Жестоко испытывает его судьба, но не зря. Его дело правое.

Тускнеет свет факелов. Холодно. Стопы умирающих сыновей. Оливер тяжело дышит. Уотсон бредит, зовет жену.

Их осталось только пятеро — Эдвин Коппок, Джеремия Андерсон, Дофин Томпсон, Шилдз Грин, единственный из негров.

Шилдз Грин, засевший на холмах, мог бежать, спастись. Но он снова повторил, как и в каменоломне Чемберсберга: «Я пойду за Стариком».

А Осборн Андерсон бежал, ему удалось добраться до Канады. Его книга «Голос из Харперс-Ферри», опубликованная в 1861 году, через два года после мятежа, — первое и единственное свидетельство очевидца.

Тогда, в тот момент, оба поступили по мгновенному инстинкту. Грин — к битве, к товарищам, к Брауну; Андерсон — прочь!

Пленные в углу зябко жмутся. Отрывистые удары пуль. Браун укрывает Оливера своим плащом, сукно отяжелело от сырости. На лбу у сына смертный пот.
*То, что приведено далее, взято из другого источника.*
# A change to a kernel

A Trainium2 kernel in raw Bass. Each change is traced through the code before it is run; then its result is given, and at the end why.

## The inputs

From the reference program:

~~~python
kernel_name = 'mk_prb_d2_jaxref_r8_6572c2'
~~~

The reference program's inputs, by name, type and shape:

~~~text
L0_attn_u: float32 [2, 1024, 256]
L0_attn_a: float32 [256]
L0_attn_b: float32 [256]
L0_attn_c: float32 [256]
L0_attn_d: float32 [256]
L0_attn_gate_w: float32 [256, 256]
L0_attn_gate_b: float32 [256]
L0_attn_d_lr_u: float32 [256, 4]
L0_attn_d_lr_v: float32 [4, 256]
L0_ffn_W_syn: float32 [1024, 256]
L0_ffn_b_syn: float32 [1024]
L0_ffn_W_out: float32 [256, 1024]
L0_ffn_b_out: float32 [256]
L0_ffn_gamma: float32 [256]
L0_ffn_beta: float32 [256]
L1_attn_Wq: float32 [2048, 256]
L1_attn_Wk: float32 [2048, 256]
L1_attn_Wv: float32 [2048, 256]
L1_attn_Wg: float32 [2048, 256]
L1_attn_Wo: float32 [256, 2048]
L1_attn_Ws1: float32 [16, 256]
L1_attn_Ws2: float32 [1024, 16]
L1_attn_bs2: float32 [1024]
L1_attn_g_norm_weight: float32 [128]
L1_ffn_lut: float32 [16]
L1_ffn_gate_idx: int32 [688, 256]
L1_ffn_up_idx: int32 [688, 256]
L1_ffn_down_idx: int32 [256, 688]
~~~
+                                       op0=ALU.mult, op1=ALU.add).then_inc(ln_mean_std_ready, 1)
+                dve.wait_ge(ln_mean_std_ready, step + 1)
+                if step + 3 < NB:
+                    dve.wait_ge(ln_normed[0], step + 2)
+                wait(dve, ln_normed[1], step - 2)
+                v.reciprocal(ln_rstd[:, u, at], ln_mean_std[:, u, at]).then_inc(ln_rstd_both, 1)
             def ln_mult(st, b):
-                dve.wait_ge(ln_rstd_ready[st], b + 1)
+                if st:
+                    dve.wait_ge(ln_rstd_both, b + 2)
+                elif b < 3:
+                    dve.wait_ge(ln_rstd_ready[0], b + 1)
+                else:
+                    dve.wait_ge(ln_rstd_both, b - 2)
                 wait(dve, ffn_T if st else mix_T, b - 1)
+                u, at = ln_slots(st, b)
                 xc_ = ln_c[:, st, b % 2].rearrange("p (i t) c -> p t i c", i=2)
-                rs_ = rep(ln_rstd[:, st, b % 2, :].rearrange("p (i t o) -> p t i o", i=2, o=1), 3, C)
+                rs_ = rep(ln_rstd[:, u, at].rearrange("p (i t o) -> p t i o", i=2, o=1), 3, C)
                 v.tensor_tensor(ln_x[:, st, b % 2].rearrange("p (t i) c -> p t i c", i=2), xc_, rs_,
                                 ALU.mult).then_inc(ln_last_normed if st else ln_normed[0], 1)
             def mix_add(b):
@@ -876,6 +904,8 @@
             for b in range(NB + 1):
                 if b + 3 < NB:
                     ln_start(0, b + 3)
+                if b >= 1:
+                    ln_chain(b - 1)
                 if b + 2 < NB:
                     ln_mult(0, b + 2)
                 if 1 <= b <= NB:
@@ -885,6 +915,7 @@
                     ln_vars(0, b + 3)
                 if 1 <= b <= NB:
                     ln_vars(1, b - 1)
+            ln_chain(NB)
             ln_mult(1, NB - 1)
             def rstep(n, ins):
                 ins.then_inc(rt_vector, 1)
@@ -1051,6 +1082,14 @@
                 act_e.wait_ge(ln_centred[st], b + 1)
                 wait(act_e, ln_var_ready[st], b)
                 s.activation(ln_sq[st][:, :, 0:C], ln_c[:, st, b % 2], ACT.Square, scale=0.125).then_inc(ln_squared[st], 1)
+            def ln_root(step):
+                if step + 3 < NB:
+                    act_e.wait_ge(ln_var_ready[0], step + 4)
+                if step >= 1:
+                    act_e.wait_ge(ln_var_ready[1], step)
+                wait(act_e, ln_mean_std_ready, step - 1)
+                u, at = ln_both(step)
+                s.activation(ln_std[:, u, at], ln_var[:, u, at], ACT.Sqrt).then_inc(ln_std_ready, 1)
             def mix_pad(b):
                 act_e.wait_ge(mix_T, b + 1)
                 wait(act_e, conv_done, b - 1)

Под его головой — сумка с патронами, грязный канат.

Сам Джон Браун, как Иов, на гноище. Нет, он не будет роптать на бога. Это он ошибся. Кук был прав, говоря, что арсенал беззащитен. Арсенал взяли, как пустой сарай. Но Кук уверял, что в городе готовы восстать сотни.

Поднявший меч и принявший крест не смеет отступать, не должен падать духом. И врагов он должен встретить так, чтобы смерть осилила смерть.
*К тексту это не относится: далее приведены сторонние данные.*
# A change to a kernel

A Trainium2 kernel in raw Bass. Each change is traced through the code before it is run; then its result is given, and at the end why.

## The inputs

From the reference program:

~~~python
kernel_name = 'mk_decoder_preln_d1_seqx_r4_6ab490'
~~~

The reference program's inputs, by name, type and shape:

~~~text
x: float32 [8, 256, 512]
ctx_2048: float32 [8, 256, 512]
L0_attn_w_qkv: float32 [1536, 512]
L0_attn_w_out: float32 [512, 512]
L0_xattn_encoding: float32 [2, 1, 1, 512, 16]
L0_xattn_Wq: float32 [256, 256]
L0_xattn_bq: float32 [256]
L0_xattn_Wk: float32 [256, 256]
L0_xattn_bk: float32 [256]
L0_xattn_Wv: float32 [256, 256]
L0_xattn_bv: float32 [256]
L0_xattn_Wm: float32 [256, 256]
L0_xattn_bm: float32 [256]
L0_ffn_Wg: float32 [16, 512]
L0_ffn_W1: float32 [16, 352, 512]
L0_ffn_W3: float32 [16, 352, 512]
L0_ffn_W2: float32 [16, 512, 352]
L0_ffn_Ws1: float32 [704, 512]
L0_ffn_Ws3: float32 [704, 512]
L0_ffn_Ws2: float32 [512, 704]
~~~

Он ходил машинально взад и вперед, поеживаясь от холода, подходил к своим: «Не спите, парни, но спите».

— Отец… молю… одну пулю… будьте милостивы… Боль нестерпима… Дайте револьвер, я сам… Помогите… скорее…

— И мне, отец, и мне…

— Тихо, сыновья… тихо… Нашими жизнями не мы распоряжаемся… Если пришел час умирать, умирайте, как мужчины.

Из угла, где сидели пленные:

— Это говорит отец. Чудовище. Фанатик. У него вместо сердца — катехизис.
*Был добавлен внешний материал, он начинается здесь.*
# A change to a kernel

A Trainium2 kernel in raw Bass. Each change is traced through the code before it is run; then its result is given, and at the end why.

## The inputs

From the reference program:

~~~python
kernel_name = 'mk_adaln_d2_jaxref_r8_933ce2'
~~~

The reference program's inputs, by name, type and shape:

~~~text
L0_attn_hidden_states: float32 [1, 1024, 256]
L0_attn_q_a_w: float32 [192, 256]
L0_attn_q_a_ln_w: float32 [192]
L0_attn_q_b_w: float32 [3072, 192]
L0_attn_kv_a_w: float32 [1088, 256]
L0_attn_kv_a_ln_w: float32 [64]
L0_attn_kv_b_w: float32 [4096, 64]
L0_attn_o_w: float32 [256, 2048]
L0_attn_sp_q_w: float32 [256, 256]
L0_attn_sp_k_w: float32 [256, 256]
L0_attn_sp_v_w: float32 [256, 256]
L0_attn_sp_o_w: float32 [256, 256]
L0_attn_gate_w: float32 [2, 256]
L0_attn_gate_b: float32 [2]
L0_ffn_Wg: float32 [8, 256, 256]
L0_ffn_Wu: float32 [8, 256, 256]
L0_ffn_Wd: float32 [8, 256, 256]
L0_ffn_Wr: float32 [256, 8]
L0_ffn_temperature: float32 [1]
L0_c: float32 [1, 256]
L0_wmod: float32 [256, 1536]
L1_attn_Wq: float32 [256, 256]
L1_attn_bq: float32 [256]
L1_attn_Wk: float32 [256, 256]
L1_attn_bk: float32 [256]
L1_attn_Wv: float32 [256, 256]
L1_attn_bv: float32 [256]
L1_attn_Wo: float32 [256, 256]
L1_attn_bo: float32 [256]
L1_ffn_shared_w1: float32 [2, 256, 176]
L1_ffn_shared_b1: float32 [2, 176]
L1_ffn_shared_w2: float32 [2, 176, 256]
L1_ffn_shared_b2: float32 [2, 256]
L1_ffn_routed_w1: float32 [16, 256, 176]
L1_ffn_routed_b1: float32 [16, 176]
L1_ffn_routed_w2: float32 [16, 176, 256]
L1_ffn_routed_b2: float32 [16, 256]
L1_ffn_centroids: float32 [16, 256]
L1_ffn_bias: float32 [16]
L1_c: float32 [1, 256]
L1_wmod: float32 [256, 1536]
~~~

Уотсон хрипел все тише. Браун наклонился над ним. И снова угрюмо зашагал туда и обратно, осторожно обходя ноги сыновей. Мертвый Уотсон, казалось, вытянулся. Оливер еще стонал глухо, прерывисто.

Далекий гудок паровоза. Сильный свист. Стук колес все ближе. Топот. Сильный, размеренный топот сапог.

Идут солдаты. С этим поездом привезли солдат.

— Не спите, парни, не спите.

Грохот. Острый чад. Порох. Что-то сильно стукнуло в ворота. Потом снова гудел паровоз. Снова топот марширующих колонн. Отрывистые выкрики команд. Разбита стена. Пленные уходят из караульной.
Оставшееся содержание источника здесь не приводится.